¡Nicanora en la cama! Estaba acostumbrada a esperar que el señorito se levantara antes de la hora de llamada.
– ¡El chocolate, mujer de Dios!
Al rato salió Nicanora diciendo, como diría un cómico:
– ¿Dónde estoy?
– ¡En todavía!…
Mi hombre se abrasó el paladar con el chocolate, se echó al hombro la vieja escopeta de pistón y a la calle.
Su madre le gritaba desde el cuarto:
– Luego con cuidao…, ¿eh?
Empezó a recorrer, como alma en pena, las calles desiertas, hasta que dieron las cinco y media. Vio algunos perros, al churrero melancólico y a los serenos que se retiraban. En la puerta de San Juan, algunas viejas acurrucaditas esperaban a Lucas.
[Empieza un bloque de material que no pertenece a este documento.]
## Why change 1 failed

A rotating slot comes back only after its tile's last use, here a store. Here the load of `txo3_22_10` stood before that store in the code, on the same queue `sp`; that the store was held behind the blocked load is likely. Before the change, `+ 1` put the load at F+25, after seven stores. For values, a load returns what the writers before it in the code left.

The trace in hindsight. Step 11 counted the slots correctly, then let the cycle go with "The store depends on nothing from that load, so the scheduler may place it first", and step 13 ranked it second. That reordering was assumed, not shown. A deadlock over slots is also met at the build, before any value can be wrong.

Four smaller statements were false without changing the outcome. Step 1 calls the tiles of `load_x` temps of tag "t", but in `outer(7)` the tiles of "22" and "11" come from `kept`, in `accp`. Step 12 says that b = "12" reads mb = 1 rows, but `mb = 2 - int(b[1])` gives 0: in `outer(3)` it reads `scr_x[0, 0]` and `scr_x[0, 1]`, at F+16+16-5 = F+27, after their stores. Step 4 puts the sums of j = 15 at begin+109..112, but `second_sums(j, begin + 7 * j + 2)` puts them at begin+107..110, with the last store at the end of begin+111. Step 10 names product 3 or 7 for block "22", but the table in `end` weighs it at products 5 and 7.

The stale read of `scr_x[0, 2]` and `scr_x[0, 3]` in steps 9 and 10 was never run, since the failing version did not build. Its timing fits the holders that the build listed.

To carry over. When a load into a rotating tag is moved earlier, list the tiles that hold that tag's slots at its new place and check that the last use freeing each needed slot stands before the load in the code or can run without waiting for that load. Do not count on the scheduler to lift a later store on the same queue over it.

Llegó al simontorio, y, al toque de las cinco y media, entró en la iglesia, fría como bodega, llena de criadas y hombres de boina.
Poco antes del alzar, entró Michel.
– ¡Esta misa no te sirve!
– ¡Otro día oiré el pedazo que me falta!
Michel llevaba su escopeta cargada con apretado perdigón mostacilla, y un perrito chimbero, color castaño, lanudo, de hocico fino, por nombre Napoleón.
Estos chimberos dormilones son la decadencia. En la edad de oro, el hoy rústico chimbero se componía de un perrillo como el de Michel, una escopeta de pistón y un chimbo, debajo de un alto sombrero de paja ahumado, forrado con una levita de pana, con polainas de paño y cargado de burjaca, cartuchero, capuzonero, polvorinero colgante de un cordón verde, mil cachivaches más y su zurroncillo con la gallofa de pan y merluza frita u otra golosina así. De misa de cuatro y media, ande Rosendo, a embaularse café con su copita de chilibrán.
Hacía tiempo que estaba cantando su alegre ¡nip, nip! el chindor, de collar anaranjado, el amante del sol, que le saludaba al romper el día, deja sus sábanas de bruma, y le da las buenas noches cuando se acuesta entre purpurinas nubes. Eran las seis y cuarto.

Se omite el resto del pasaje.